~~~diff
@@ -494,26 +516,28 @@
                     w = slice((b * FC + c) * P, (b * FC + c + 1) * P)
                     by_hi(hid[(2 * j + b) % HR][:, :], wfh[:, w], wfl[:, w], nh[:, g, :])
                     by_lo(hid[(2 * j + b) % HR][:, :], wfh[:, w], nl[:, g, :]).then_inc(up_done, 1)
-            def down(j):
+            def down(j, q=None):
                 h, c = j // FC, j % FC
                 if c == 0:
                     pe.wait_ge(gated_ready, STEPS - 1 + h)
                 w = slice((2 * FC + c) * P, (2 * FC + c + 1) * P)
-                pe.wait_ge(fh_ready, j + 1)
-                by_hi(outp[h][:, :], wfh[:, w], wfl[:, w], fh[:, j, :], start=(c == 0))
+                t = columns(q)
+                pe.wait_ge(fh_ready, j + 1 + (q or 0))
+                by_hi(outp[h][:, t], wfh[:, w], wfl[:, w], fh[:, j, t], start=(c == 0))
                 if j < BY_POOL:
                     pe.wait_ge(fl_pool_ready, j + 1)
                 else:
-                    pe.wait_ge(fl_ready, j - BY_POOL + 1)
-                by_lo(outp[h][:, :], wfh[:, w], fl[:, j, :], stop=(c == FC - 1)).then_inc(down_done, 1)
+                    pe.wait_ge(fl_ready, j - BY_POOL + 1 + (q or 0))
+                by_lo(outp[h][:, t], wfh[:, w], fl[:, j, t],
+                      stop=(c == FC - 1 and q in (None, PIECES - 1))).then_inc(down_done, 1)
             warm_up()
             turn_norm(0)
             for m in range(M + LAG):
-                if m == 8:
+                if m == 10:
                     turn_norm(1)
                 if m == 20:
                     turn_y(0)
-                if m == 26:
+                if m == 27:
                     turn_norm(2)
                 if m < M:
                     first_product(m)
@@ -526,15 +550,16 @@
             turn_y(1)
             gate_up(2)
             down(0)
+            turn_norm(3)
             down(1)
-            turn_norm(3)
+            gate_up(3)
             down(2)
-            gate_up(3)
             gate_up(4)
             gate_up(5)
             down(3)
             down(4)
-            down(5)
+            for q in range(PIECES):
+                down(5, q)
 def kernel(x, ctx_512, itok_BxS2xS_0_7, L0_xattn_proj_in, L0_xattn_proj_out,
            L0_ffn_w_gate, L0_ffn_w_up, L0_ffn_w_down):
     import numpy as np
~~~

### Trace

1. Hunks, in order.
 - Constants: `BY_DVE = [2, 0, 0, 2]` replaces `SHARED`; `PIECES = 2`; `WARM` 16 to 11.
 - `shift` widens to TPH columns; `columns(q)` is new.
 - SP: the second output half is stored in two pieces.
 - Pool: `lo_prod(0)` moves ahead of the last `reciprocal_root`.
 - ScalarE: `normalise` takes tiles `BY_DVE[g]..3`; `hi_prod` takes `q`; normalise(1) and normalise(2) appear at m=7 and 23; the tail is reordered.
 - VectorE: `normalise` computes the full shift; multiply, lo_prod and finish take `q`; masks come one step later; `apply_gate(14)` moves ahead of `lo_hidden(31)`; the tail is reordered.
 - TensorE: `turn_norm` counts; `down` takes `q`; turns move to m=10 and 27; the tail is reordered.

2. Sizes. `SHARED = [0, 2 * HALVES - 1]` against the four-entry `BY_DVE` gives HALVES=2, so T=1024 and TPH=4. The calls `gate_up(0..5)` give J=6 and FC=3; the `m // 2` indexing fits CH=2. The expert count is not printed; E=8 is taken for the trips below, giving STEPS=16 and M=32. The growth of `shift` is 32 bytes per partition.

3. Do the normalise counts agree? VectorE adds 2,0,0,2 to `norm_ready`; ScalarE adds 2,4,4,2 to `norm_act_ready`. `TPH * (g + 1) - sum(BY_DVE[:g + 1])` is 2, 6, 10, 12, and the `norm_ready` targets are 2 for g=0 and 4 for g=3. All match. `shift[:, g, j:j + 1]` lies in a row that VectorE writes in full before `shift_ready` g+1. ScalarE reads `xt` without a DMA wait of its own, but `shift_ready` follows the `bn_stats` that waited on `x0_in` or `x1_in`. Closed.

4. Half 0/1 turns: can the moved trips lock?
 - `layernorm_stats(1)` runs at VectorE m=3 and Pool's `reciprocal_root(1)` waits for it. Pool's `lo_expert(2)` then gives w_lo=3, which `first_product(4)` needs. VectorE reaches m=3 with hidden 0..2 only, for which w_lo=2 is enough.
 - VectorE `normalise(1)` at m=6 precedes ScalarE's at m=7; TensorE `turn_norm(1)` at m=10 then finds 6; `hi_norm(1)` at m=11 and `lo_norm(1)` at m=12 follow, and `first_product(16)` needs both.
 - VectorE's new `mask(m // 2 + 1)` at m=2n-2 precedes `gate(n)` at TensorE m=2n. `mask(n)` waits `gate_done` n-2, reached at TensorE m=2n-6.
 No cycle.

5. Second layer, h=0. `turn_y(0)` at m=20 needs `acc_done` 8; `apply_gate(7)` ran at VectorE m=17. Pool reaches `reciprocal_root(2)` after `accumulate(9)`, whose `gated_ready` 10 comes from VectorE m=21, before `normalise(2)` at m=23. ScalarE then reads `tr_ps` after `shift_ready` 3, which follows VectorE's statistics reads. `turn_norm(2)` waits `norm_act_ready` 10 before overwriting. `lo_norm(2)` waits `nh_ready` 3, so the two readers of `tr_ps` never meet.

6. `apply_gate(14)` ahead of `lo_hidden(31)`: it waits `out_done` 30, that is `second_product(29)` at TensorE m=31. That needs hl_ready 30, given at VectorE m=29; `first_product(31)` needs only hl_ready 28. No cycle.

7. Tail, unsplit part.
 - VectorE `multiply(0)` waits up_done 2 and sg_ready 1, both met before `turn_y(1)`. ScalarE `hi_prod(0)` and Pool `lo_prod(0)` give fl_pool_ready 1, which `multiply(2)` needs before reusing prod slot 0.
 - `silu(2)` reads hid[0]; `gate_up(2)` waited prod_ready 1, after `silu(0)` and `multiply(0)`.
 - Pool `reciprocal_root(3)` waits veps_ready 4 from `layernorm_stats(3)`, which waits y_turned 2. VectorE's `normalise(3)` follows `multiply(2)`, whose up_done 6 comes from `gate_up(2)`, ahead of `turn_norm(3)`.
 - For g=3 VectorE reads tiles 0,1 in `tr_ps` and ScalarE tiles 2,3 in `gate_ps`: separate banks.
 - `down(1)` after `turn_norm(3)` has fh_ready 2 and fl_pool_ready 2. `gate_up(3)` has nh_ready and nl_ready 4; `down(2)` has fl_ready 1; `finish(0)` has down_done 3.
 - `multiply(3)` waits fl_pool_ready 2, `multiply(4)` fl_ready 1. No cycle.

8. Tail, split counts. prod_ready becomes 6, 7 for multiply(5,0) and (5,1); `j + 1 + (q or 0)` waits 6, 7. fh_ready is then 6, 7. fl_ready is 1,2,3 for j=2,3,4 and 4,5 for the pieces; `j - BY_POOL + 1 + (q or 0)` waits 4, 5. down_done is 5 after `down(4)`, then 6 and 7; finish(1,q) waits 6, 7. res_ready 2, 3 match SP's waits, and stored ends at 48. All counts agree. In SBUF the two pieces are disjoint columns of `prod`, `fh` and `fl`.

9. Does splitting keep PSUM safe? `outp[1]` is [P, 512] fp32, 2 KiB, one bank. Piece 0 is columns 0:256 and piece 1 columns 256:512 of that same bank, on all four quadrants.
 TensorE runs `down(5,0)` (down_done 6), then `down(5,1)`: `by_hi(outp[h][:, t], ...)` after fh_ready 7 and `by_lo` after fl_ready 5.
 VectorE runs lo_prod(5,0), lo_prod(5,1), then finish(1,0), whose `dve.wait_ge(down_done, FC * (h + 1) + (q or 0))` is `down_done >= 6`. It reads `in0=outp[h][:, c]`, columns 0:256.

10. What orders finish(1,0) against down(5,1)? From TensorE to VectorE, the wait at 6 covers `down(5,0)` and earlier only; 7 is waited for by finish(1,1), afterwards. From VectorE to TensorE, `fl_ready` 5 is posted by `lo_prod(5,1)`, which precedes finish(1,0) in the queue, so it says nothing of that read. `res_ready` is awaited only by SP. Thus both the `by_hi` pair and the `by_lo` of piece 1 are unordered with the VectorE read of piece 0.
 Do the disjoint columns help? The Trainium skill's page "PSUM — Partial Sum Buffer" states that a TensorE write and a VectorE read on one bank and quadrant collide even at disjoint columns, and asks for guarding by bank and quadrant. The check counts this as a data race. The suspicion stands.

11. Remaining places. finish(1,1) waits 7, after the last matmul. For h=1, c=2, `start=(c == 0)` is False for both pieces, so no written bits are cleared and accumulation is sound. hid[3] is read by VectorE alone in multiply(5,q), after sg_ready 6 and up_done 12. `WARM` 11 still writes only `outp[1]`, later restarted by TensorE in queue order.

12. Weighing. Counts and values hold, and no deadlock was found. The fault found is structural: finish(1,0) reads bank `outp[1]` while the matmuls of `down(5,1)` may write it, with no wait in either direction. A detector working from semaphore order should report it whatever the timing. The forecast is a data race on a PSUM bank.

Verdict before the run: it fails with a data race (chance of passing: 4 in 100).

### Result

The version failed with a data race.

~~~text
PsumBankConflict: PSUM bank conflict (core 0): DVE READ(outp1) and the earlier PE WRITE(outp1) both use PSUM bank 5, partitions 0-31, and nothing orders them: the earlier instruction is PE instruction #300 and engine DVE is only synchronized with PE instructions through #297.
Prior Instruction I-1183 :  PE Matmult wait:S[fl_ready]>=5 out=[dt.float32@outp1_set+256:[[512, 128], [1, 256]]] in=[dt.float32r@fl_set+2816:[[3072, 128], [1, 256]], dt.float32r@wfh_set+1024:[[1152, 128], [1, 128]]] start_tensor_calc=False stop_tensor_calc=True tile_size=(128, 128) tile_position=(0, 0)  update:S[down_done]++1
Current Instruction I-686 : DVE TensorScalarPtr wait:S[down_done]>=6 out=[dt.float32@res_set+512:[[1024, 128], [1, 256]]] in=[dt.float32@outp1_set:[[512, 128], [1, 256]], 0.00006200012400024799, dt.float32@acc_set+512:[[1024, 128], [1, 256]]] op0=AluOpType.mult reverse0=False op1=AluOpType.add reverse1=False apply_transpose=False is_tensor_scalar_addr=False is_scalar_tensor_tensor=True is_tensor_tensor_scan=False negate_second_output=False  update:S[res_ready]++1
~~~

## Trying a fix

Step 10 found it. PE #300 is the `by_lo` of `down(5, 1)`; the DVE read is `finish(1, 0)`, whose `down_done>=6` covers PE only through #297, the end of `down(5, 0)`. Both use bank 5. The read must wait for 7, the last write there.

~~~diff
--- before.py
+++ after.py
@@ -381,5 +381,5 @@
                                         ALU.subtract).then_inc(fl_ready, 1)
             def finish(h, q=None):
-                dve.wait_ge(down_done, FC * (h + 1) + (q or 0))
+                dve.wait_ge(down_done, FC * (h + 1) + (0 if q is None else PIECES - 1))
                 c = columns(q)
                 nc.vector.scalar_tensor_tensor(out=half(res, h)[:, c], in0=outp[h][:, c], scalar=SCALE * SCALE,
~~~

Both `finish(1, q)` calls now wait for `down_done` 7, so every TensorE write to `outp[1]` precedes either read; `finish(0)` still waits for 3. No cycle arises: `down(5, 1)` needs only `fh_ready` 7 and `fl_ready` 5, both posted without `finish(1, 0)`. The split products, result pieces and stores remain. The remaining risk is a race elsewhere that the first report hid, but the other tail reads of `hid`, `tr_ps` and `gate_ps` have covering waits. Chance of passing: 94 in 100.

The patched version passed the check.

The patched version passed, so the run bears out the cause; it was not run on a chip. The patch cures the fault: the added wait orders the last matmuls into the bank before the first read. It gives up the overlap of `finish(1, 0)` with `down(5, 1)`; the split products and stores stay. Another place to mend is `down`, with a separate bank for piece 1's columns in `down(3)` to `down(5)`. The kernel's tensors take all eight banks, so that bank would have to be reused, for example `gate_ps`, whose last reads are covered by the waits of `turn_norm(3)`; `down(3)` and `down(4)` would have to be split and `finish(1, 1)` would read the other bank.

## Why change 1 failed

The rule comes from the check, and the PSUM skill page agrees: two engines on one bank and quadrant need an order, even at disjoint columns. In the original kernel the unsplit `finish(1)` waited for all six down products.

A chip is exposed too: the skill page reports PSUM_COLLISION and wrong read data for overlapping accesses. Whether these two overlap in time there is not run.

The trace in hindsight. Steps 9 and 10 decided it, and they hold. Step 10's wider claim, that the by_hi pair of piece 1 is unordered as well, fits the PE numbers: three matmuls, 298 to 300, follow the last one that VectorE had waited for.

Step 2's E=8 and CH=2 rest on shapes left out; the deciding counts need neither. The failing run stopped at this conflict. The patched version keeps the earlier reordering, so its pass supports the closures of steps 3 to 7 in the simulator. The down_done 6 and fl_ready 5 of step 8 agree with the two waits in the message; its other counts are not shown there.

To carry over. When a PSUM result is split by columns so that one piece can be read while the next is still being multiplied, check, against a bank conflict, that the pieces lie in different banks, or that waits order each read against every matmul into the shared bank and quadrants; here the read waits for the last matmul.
====
> Exercise instructions: Scan the listing above for the line that has "- SP: the second", then copy exactly from that line through the line that has "bytes per partition.".

> Result for this exercise:
 - SP: the second output half is stored in two pieces.
 - Pool: `lo_prod(0)` moves ahead of the last `reciprocal_root`.
 - ScalarE: `normalise` takes tiles `BY_DVE[g]..3`; `hi_prod` takes `q`; normalise(1) and normalise(2) appear at m=7 and 23; the tail is reordered.
 - VectorE: `normalise` computes the full shift; multiply, lo_prod and finish take `q`; masks come one step later; `apply_gate(14)` moves ahead of `lo_hidden(31)`; the tail is reordered.
 - TensorE: `turn_norm` counts; `down` takes `q`; turns move to m=10 and 27; the tail is reordered.

2. Sizes. `SHARED = [0, 2 * HALVES - 1]` against the four-entry `BY_DVE` gives HALVES=2, so T=1024 and TPH=4. The calls `gate_up(0..5)` give J=6 and FC=3; the `m // 2` indexing fits CH=2. The expert count is not printed; E=8 is taken for the trips below, giving STEPS=16 and M=32. The growth of `shift` is 32 bytes per partition.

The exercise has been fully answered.